Tuesday, 19 December 2017

Experimenting with "weathering" Marklin C track, masonry walls, etc

Merry Christmas to all......

Update on the layout while anticipating the new CS 3 Walter is shipping this week.  Decided to invest in the CS 3 and delay using a computerized system for the present.  The latter option always remains viable.

1) Masonry Walls.   

The elevated main line transiting the main level:  Masonry walls necessary for realism and interest.  Using a flexible tape to measure the distance between bridge pillars.

Noch masonry walls. Walter always has a generous supply!  Now....how to gently bend the walls to fit the curvature of the elevated WS styrofoam risers ?    Having tried various other methods, the "light bulb" came on and I found that simply holding the "wall" material over our gas range burner at a height of about 12-18" allowed enough heat to gently soften the Noch materials without burning them.  Easy peasy! 

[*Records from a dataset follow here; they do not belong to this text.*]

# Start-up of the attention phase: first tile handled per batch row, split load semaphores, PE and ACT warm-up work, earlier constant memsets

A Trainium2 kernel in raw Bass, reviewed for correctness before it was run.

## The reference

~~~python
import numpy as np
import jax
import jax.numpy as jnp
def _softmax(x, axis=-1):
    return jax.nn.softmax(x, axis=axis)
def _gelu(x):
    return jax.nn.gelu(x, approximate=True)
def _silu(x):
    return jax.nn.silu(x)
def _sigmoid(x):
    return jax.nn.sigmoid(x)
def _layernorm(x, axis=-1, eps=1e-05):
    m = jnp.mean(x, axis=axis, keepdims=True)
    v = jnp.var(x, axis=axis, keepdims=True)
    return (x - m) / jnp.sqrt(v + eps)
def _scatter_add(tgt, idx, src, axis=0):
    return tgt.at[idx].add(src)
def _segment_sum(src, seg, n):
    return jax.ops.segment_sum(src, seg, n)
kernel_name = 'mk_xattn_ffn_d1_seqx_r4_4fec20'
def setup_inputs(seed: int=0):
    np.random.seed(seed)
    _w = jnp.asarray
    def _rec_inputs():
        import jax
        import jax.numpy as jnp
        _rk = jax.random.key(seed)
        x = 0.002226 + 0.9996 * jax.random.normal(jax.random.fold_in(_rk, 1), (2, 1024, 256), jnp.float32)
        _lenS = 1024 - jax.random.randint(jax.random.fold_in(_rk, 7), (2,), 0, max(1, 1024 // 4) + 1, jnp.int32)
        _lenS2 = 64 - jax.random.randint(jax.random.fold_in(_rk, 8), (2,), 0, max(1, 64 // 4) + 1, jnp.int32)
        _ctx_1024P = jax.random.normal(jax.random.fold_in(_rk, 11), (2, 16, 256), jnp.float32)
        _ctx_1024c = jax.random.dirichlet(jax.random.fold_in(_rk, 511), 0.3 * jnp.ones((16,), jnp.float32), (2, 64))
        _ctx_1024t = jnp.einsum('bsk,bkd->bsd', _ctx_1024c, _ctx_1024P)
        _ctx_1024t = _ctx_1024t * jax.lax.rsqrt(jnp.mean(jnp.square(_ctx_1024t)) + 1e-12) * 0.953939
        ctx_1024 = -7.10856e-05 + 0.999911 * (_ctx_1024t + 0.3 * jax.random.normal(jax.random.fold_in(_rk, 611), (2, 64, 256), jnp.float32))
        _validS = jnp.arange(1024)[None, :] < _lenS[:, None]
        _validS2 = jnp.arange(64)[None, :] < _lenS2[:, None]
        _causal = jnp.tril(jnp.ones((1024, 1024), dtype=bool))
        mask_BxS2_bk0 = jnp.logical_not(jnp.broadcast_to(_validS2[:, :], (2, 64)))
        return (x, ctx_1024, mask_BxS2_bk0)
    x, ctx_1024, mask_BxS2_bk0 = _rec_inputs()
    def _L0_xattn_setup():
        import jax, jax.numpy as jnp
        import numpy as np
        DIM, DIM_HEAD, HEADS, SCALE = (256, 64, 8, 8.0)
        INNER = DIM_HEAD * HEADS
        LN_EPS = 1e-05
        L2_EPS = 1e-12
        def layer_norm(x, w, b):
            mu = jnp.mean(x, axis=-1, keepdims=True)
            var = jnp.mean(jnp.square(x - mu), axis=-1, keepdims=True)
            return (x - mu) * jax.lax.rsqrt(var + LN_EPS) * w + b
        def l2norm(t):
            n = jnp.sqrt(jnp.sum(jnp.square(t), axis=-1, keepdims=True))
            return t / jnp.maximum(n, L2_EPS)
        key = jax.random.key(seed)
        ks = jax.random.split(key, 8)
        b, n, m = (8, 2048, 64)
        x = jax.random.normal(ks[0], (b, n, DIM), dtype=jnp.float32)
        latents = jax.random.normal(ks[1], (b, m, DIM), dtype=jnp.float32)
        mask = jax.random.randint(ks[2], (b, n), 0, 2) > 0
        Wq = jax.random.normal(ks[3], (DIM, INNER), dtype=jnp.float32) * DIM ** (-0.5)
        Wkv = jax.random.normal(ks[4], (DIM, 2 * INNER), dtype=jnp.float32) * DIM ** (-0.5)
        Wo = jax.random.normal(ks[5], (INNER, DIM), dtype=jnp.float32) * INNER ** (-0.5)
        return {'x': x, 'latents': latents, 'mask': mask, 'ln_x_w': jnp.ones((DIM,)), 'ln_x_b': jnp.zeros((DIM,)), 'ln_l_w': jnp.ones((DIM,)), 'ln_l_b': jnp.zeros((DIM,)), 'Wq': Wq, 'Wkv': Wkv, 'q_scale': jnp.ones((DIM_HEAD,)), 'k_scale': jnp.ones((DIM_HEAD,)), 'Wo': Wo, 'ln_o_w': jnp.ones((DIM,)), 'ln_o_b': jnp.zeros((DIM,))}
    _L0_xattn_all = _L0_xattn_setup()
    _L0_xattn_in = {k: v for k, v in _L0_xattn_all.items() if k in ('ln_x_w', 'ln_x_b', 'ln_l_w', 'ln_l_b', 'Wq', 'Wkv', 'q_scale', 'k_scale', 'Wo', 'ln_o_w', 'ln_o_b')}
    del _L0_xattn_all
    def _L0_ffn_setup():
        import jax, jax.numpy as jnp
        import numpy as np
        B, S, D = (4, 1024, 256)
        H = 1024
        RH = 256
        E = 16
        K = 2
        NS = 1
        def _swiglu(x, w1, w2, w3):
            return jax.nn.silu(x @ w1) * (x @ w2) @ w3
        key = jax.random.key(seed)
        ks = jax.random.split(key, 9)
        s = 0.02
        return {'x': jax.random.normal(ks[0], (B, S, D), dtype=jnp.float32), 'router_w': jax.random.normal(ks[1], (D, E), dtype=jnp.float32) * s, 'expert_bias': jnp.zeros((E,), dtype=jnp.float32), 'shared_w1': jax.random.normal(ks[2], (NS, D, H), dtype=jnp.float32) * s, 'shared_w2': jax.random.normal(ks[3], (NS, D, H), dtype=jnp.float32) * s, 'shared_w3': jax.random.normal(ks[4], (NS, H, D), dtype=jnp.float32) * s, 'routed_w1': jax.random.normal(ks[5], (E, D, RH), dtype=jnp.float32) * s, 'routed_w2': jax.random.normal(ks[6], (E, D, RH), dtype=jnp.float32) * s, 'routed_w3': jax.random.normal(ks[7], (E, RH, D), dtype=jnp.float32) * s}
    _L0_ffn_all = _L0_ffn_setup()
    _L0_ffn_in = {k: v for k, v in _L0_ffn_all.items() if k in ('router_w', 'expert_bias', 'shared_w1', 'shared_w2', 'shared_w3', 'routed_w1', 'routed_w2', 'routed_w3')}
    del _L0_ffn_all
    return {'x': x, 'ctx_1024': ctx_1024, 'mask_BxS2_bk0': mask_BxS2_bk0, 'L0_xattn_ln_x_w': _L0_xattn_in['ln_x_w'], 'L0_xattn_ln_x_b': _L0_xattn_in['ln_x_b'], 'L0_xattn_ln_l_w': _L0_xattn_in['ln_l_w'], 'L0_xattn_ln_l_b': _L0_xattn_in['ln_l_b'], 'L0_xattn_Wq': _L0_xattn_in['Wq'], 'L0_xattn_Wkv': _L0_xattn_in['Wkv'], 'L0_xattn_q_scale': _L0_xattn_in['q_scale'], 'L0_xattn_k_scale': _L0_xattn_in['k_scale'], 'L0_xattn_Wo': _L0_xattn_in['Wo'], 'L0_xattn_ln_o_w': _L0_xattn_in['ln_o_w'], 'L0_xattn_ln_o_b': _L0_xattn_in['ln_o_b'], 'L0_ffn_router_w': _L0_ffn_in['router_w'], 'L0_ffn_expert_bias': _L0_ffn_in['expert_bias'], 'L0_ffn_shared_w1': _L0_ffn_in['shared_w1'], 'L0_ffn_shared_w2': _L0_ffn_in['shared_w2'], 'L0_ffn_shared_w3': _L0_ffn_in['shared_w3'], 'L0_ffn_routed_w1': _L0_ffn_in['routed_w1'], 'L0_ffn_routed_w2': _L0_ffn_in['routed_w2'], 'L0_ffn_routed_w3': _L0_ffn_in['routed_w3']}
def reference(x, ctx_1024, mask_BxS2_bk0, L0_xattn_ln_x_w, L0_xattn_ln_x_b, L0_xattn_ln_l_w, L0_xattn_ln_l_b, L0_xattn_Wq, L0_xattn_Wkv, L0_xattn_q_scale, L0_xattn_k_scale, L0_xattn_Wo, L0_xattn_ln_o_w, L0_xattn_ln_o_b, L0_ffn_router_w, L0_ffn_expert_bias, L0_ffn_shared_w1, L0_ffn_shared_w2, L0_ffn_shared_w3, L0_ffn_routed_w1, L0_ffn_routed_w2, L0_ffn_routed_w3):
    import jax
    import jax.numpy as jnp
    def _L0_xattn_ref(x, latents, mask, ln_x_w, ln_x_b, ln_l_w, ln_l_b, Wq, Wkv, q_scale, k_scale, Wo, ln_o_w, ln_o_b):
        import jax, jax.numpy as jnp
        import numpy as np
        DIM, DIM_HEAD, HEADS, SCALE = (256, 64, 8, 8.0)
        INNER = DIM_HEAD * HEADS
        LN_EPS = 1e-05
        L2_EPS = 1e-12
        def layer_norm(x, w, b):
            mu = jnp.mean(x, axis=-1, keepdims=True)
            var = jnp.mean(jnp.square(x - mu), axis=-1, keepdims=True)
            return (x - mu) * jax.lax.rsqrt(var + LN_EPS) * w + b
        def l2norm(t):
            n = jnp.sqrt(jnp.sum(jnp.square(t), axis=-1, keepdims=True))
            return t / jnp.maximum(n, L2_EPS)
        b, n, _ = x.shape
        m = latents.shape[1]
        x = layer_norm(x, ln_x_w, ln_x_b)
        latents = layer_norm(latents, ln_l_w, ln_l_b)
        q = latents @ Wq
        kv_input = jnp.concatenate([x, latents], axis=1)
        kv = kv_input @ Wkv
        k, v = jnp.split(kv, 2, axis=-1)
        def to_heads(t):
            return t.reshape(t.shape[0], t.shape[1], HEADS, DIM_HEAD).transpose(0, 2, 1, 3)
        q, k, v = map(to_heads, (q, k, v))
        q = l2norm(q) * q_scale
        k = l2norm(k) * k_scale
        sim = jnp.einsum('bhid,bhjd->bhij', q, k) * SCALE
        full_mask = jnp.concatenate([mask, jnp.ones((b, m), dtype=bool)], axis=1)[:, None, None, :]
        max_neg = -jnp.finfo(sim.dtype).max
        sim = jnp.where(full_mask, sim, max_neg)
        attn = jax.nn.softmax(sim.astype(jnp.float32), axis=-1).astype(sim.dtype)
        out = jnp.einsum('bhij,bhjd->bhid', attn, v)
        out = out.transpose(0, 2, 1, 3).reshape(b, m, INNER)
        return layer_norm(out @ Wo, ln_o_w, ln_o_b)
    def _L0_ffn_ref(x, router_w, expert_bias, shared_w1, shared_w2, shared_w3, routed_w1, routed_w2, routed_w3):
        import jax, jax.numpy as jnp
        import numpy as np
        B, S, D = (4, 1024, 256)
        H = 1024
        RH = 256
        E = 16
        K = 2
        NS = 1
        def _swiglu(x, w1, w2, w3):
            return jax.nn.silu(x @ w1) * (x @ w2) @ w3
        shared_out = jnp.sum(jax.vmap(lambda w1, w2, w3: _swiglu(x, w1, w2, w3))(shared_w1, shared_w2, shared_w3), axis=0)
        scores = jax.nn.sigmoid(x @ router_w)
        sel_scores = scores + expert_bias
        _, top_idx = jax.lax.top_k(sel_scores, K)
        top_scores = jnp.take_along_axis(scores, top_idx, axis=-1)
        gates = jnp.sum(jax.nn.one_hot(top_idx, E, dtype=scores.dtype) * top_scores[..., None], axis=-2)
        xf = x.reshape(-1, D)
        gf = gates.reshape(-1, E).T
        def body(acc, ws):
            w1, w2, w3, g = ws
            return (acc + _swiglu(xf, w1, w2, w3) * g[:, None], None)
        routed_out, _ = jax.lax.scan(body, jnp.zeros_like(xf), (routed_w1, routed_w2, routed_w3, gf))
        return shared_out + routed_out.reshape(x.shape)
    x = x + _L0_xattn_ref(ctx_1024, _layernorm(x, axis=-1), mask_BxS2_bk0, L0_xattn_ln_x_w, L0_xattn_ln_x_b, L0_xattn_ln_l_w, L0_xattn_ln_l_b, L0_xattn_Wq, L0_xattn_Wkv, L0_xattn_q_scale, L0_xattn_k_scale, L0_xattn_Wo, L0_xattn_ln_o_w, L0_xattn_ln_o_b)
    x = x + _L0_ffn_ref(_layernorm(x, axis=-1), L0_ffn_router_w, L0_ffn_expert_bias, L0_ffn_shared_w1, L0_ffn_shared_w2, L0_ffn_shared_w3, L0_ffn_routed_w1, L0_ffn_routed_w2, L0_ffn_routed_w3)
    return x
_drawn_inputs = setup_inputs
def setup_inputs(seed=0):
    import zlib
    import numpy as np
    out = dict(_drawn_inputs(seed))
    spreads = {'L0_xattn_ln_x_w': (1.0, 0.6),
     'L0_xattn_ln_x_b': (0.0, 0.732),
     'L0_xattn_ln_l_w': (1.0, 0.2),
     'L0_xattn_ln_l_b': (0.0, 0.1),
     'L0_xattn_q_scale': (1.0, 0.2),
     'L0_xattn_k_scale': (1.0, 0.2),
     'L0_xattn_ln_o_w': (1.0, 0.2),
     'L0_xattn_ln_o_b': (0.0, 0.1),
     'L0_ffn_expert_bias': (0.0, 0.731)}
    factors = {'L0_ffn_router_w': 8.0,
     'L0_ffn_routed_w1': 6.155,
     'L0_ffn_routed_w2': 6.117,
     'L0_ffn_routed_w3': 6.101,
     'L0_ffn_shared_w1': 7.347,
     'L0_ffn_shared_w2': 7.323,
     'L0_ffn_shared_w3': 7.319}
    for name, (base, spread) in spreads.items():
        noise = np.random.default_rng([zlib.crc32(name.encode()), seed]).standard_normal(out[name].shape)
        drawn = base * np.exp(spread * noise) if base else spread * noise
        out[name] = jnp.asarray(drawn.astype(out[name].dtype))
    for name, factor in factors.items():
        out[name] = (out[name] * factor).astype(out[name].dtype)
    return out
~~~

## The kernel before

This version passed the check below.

The junction between the wall and bridge abutment can be easily hidden with "selective" greenery! The ht. of the wall was measured sufficiently high enough to accommodate blasting the Marklin C track and canting of the curved track.

Another wall on a curved WS riser. 

Had to elevate the bridge ...used left over pieces from Noch wall materials. 

2) Canting of Curved Track:  

Interesting that the cant on some curves required only about 3mm of elevation, and others, like the curve in this picture, required a 5 mm elevation!!!!  The affect is dramatic for a train "comin' round the bend" !!!!  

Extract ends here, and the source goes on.